Solar Pons smiled a strange smile.

"I have the benefit of hindsight there, Parker. I have been browsing through the old man's papers and diaries, with our host's permission, since the conclusion of the case. I have found some curious things. Money was a religion with him. He not only worshipped it but felt somehow that wealth could transcend even the snuffing out of life upon this earth."

"You cannot mean it, Pons!"

"But I do mean it, Parker. His beliefs were basically those of the Ancient Egyptians, and paralleled exactly by his underground treasure house, which mirrored that race's burial customs. The money was for his own use and that of his wife in the after-life."

There was a long silence in the room, broken at last by Septimus Grimpton.

"I think you ought to know, Mr Pons, that part of the money will be used for various charities, including those for the welfare of ex-prisoners and gypsies."

"Remarkably appropriate, Mr Grimpton," said Solar Pons, rising from the table. "But I think we should be on our way back to Bath. If I could trouble you for a lift, Inspector?"

"Certainly, Mr Pons. It has been an education."

Grimpton rose too and pumped Pons' hand warmly.

"I will be in to see you in a day or two, Mr Pons."

"It will be a pleasure, Mr Grimpton. And now we really must sample more of the delights of Bath. I think we should stay on for a further week in view of the brighter weather. After all, it has not been much of a holiday for you so far, Parker. And you have not yet taken the waters."

The Adventure of the Frightened Governess

1

'Wake up, Parker! It is six o'clock and we have pressing matters before us."

I struggled into consciousness to find the night-light on at the side of my bed and Solar Pons' aquiline features smiling down at me.

"Confound it, Pons!" I said irritably. "Six o'clock! In the morning?"

"It is certainly not evening, my dear fellow, or neither of us would have been abed."

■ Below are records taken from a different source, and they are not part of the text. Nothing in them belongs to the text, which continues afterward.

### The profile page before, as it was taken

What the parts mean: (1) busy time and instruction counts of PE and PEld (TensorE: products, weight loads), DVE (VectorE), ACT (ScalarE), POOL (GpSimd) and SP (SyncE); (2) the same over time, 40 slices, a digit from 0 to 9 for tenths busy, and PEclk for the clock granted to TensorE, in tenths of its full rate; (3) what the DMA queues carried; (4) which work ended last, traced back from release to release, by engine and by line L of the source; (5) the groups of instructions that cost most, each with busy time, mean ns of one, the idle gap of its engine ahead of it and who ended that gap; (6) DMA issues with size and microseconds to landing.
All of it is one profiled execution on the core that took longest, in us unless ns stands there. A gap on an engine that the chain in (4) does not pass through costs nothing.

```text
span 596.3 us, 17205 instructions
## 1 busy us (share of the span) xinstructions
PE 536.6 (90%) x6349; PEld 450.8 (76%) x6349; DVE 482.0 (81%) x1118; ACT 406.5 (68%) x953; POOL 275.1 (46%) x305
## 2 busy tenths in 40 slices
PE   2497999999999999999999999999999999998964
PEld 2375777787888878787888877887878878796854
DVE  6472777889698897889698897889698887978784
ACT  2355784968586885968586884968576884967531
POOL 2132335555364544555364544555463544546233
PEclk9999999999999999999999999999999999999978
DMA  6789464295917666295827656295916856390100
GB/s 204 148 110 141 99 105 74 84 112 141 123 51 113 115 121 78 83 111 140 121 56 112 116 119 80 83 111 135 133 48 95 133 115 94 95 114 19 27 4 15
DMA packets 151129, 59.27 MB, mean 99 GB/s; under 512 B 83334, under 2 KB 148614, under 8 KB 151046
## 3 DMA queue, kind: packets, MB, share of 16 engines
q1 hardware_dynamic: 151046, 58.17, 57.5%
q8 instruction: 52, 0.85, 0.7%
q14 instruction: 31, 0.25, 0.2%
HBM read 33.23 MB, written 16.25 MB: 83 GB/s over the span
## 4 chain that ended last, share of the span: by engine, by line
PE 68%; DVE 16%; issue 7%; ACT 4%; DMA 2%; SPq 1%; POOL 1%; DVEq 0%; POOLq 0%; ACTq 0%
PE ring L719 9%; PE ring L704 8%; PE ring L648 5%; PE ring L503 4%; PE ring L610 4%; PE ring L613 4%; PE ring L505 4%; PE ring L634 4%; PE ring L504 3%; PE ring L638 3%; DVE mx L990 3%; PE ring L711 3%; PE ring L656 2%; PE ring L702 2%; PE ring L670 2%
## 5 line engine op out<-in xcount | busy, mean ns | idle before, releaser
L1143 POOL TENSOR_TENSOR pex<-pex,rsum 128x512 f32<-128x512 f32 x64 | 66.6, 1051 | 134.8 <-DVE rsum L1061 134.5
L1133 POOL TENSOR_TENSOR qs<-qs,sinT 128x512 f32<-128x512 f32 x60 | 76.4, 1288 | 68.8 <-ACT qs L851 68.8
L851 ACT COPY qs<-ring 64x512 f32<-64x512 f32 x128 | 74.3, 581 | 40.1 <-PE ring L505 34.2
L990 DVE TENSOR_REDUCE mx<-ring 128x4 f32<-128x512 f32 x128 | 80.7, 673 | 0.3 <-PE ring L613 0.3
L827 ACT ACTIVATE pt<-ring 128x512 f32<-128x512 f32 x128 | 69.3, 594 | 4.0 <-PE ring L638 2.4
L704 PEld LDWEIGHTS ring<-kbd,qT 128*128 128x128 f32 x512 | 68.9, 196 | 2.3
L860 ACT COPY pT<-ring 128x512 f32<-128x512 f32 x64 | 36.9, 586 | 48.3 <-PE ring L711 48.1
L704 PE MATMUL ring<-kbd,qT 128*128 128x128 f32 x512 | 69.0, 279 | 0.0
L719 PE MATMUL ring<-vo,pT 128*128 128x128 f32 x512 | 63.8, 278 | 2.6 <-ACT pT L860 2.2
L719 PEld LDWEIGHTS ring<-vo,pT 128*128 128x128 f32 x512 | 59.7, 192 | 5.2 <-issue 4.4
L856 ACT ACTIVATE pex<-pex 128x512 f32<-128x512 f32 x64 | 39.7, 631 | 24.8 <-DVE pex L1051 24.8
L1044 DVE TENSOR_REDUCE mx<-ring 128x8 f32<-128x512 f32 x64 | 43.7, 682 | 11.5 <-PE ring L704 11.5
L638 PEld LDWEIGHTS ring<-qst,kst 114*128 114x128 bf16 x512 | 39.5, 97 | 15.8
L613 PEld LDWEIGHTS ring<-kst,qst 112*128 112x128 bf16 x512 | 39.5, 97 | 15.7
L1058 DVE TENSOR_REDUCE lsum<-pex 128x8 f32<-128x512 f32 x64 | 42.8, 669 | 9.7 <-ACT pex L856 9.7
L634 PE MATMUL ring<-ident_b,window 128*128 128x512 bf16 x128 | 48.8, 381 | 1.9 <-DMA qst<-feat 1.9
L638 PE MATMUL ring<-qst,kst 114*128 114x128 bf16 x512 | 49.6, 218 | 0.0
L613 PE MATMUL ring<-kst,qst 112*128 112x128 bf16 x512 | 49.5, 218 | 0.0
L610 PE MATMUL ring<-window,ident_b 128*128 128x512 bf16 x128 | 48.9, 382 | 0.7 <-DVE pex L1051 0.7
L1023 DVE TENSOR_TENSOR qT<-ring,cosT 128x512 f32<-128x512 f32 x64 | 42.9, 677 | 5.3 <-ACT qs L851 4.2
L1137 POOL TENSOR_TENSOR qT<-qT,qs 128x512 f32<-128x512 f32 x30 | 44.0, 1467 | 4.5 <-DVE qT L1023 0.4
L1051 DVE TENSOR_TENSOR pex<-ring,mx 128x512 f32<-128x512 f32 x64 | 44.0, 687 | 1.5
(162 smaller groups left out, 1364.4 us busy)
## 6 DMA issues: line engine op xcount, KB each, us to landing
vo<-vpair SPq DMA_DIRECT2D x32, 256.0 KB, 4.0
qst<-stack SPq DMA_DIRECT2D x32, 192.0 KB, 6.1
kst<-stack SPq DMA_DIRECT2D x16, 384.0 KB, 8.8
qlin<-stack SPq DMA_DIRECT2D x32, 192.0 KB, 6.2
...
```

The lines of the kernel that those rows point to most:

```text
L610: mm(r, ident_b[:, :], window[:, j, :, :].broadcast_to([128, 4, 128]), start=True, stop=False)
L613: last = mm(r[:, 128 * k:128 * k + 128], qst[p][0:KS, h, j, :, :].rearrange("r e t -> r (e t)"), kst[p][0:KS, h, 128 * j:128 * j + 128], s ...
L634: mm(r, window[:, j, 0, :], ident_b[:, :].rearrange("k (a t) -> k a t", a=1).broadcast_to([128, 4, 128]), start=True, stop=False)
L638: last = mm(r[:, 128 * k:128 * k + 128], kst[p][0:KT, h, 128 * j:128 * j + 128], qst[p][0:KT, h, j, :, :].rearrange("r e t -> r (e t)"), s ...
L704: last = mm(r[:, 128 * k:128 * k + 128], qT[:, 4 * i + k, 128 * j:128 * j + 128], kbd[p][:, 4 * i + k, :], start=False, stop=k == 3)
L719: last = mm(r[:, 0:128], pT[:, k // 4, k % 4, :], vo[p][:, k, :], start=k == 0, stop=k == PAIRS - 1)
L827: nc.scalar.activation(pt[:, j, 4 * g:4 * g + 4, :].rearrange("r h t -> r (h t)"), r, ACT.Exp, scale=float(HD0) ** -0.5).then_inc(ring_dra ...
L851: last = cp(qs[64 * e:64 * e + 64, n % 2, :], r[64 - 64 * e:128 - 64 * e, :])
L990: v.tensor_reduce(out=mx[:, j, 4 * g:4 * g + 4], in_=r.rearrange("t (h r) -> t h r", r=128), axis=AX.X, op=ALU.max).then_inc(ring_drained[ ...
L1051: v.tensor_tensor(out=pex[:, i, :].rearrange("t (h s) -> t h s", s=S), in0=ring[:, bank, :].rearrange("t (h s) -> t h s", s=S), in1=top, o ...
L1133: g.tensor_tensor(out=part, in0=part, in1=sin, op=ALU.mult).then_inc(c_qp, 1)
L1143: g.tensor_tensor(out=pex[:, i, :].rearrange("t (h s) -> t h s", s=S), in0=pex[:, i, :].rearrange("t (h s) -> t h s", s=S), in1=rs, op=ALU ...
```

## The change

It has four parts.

I sat up, still only half-awake.

"Something serious has happened, then?"

Solar Pons nodded, his face assuming a grave expression.

"A matter of life and death, Parker. And as you have been such an assiduous chronicler of my little adventures over the past years, I thought you would not care to be left out, despite the inclement hour."

"You were perfectly correct, Pons," I said. "Just give me a few minutes to throw on some things and I will join you in the sitting-room."

Pons rubbed his thin hands briskly together with suppressed excitement.

"Excellent, Parker. I thought I knew my man. Mrs Johnson is making some tea."

And with which encouraging announcement he quitted the room.

It was a bitterly cold morning in early February and I wasted no time in dressing, turning over in my mind what the untimely visitor to our quarters at 7B Praed Street could want at such a dead hour.

I had no doubt there was a visitor with a strange or tragic story to tell or Pons would not have disturbed me so untimely, and as I knotted my tie and smoothed my tousled hair with the aid of the mirror, I found my sleepy mind sliding off at all sorts of weird tangents.

But when I gained our comfortable sitting-room, where the makings of a good fire were already beginning to flicker and glow, I was not prepared for the sight of the tall, slim, fair-haired girl sitting in Pons' own armchair in front of the hearth. The only indication of anything serious afoot was the paleness of our visitor's handsome features. She made as though to rise at my entrance but my companion waved her back.

"This is my old friend and colleague, Dr Lyndon Parker, Miss Helstone. I rely on him as on no other person and he is an invaluable helpmate."